Analysis in support of humanitarian early warning and assistance rely on the joint analysis of data from different domains (e.g. climate, prices, food security) and coming in different formats (e.g. raster, points, administrative statistics). RAM has invested in data layer applications to easily serve such varied types of data. However, the downstream analysis of such data is done using a heterogeneity of tools, and becomes particularly difficult it involves such mix-mode data. Additionally, before hip-analysis, there is no structured library for RAM analyses in python.

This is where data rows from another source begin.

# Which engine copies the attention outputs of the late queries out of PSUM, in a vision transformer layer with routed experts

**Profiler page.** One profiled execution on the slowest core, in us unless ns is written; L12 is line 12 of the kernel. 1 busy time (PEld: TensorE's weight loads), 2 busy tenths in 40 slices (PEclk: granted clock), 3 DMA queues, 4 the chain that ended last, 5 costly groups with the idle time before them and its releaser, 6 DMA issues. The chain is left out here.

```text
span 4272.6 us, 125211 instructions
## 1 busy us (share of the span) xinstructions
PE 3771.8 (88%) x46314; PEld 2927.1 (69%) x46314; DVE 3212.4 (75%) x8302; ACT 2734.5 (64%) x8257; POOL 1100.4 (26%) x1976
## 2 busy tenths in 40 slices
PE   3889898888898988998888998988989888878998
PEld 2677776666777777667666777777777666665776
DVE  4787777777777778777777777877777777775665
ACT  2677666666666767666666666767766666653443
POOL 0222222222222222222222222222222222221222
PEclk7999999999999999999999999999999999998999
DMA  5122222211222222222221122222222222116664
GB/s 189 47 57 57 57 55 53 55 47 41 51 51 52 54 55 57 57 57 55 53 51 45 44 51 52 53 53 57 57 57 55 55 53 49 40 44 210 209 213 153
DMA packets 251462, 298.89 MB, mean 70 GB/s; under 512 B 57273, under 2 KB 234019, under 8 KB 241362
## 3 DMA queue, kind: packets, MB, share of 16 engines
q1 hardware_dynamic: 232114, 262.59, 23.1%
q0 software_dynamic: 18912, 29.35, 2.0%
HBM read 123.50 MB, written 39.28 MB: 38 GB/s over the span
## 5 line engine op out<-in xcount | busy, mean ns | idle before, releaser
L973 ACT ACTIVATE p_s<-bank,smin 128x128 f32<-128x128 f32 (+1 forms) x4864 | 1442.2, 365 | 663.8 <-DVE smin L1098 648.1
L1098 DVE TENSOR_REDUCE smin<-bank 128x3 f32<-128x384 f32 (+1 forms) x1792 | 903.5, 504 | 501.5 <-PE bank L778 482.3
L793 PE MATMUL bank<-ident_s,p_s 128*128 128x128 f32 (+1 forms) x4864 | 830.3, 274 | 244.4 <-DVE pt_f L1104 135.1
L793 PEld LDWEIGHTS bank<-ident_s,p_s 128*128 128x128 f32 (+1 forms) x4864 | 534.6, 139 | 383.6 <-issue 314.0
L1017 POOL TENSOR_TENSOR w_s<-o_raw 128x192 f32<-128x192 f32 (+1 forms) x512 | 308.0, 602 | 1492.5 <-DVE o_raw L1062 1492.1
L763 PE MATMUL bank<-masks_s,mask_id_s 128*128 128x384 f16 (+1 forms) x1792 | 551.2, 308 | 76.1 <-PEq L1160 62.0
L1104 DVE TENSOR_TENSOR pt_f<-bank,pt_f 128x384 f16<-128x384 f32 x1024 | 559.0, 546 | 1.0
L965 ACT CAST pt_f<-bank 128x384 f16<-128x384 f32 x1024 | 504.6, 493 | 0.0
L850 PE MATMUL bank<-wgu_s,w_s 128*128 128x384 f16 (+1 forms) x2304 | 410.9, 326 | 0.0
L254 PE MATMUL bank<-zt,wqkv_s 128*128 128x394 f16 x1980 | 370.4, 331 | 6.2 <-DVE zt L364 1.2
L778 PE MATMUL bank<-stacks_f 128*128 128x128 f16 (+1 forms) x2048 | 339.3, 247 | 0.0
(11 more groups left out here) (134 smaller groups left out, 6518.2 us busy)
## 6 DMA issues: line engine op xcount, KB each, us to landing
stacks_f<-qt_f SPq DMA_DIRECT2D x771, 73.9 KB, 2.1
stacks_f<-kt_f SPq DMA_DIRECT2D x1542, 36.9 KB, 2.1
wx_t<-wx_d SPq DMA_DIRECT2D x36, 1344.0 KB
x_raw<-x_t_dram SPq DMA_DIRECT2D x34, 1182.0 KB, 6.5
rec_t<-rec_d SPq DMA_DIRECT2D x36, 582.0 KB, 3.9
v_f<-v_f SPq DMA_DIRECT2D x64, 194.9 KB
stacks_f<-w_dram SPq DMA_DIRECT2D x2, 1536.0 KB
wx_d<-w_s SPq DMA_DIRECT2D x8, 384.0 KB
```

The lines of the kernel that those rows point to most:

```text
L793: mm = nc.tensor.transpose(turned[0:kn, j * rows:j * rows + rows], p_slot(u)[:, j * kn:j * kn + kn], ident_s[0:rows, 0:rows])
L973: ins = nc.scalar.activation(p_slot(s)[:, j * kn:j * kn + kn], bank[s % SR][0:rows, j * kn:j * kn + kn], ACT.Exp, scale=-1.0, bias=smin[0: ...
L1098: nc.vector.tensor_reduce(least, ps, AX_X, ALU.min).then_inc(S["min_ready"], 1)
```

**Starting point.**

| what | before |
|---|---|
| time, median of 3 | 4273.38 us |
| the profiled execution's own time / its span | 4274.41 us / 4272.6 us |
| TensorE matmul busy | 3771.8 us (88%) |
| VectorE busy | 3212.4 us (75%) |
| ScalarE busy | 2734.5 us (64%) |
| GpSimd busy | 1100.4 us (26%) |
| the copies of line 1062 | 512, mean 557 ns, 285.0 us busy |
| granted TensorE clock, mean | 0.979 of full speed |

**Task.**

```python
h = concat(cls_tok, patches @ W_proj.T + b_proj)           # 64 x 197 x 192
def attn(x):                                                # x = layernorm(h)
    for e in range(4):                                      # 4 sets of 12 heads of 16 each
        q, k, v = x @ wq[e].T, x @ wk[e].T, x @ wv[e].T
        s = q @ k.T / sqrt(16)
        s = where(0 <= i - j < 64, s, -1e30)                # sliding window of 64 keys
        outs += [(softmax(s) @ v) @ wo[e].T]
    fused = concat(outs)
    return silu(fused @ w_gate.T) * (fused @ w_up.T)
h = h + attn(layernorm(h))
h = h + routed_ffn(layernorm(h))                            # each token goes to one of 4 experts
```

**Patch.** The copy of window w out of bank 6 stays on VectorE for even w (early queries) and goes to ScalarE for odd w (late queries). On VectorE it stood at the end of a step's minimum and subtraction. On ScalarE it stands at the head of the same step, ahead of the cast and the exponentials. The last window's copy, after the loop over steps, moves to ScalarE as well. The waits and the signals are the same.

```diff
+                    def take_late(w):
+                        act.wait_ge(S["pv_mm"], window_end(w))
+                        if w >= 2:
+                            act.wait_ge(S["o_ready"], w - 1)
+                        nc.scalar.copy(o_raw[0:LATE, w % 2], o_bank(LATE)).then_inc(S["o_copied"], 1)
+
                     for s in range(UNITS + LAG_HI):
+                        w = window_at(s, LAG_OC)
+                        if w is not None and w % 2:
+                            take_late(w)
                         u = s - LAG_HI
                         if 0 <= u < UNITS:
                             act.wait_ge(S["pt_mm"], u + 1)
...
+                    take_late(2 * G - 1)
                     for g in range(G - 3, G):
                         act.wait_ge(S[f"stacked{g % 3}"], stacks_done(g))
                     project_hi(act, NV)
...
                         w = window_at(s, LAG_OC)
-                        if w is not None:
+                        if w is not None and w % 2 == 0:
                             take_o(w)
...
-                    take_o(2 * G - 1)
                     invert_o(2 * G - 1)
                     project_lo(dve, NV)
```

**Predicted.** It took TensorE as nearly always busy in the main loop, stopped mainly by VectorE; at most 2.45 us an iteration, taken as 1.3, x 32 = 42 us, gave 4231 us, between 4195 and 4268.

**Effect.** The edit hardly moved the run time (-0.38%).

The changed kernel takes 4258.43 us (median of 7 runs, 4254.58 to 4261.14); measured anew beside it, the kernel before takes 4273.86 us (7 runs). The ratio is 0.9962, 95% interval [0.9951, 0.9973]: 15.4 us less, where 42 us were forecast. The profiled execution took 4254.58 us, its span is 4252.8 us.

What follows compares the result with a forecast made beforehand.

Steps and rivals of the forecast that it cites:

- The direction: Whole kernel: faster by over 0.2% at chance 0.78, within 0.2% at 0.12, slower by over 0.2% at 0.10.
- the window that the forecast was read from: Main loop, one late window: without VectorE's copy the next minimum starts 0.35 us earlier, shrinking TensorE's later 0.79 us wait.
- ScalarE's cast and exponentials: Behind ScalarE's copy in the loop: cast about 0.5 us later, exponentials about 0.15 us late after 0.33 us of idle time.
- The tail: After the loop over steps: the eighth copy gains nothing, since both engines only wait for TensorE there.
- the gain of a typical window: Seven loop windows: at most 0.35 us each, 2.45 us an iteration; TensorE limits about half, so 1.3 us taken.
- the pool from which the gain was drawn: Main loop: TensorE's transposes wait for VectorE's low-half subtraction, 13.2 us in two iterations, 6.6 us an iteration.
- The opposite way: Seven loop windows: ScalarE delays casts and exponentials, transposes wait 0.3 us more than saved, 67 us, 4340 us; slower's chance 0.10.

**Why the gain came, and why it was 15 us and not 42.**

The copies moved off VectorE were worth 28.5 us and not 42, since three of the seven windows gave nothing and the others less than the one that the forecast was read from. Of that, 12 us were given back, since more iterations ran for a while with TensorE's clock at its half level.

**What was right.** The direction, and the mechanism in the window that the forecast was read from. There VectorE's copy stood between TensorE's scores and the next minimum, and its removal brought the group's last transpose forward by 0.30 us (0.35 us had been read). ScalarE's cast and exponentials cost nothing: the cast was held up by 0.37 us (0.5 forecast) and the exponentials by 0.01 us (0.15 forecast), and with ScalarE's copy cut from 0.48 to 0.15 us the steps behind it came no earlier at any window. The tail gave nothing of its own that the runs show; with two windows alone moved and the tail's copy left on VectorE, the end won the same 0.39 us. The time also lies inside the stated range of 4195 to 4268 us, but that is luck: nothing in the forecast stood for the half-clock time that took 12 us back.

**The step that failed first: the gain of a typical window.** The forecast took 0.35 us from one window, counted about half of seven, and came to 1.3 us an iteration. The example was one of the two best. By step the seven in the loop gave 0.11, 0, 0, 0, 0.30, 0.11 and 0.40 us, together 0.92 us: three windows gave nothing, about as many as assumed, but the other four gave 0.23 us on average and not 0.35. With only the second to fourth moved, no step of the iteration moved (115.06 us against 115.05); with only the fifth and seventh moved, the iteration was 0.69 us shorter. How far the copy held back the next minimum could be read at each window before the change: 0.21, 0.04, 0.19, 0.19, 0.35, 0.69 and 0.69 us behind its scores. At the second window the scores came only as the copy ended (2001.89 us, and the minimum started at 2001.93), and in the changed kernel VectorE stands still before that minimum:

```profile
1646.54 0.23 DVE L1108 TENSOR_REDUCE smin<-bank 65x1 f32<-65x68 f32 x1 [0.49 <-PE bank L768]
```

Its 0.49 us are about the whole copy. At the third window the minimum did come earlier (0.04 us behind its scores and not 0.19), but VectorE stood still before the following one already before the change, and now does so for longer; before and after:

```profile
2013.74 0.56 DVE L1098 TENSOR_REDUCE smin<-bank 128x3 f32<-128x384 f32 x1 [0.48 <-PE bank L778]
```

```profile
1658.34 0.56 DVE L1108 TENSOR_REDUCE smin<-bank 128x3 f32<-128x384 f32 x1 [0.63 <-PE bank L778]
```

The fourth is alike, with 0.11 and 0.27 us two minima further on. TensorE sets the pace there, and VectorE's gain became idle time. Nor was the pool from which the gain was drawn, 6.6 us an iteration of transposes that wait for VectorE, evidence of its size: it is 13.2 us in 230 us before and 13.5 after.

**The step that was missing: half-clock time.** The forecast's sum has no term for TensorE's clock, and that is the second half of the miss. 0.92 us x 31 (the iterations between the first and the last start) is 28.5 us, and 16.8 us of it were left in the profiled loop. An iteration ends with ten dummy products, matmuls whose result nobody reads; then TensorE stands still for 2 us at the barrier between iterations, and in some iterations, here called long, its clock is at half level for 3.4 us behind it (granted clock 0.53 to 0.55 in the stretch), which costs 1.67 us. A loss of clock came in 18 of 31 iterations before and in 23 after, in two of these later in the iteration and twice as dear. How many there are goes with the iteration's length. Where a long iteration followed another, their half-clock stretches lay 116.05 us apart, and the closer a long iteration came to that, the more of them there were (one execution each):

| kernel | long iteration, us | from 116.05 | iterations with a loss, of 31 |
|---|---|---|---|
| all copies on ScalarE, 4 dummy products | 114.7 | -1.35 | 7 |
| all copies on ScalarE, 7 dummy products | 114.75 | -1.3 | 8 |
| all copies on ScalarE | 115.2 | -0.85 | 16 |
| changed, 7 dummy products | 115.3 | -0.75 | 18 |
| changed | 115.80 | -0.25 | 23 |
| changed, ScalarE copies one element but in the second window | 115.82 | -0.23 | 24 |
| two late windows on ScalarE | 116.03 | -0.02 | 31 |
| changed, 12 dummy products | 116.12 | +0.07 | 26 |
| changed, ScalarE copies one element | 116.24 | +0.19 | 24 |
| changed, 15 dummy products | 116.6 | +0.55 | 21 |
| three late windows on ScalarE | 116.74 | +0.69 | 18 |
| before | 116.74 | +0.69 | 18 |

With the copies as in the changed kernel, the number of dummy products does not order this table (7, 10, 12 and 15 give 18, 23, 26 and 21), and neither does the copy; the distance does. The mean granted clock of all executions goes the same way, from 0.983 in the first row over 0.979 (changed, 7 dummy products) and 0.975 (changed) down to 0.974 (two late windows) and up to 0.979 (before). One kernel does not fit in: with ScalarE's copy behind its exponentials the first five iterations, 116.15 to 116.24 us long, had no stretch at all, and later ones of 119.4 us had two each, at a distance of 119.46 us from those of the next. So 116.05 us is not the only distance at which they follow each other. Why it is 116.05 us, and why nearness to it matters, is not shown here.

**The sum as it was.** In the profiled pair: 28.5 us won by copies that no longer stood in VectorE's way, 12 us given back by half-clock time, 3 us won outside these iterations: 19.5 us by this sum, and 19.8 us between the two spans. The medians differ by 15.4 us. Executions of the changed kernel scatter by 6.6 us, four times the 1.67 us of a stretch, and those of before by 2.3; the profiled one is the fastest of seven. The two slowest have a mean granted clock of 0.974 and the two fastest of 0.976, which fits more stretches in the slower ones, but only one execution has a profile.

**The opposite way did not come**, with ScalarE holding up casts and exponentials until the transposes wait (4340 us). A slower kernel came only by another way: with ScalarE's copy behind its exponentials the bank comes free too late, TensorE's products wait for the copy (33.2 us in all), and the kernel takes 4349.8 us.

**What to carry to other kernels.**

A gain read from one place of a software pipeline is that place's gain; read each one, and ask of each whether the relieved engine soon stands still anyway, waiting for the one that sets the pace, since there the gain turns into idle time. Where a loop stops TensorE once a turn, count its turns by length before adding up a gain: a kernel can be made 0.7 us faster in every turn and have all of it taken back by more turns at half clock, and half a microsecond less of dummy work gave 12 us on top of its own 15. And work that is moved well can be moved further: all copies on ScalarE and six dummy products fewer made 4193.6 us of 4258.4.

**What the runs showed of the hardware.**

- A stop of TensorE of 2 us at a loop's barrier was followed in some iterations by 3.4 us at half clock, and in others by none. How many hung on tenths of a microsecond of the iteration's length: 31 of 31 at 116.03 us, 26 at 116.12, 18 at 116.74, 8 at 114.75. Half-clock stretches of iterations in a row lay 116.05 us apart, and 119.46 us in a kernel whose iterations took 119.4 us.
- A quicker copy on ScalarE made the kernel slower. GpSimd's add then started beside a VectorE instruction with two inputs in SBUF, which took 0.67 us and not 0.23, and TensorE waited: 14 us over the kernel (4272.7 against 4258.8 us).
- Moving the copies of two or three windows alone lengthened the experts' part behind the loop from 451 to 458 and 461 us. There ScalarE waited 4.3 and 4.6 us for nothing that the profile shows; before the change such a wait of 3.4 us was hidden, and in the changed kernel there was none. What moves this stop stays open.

hip-analysis is a general-purpose analysis package to help support RAM-C analysis use cases, and, aspirationally, those of the whole of RAM. The package is designed to offer easy to use, modular components to carry out routine analytical steps, like sourcing data, preprocessing it, transforming it and visualizing results. The package has two main goals: - To offer a toolbox of repeatable analyses relevant for humanitarian operations via few, intuitive, lines of code. This reduces the barrier to entry for analysts, particularly in the field, to access powerful analysis pipelines independently as well develop new ones. - To transparently document the analytical logic of each pipeline. This facilitates knowledge sharing, collaboration, reuse, improvement, and extension of the toolbox.

Design principles

The nature of the task of generating evidence for humanitarian operations has determined the following design principles:

Analyses are spatio-temporally contextualized. Humanitarian analysis are always situated in a geography and time. The package should allow a user can define their overall area of interest and time frame, as well as events and locations of particular interest. The area of interest could also be the whole globe.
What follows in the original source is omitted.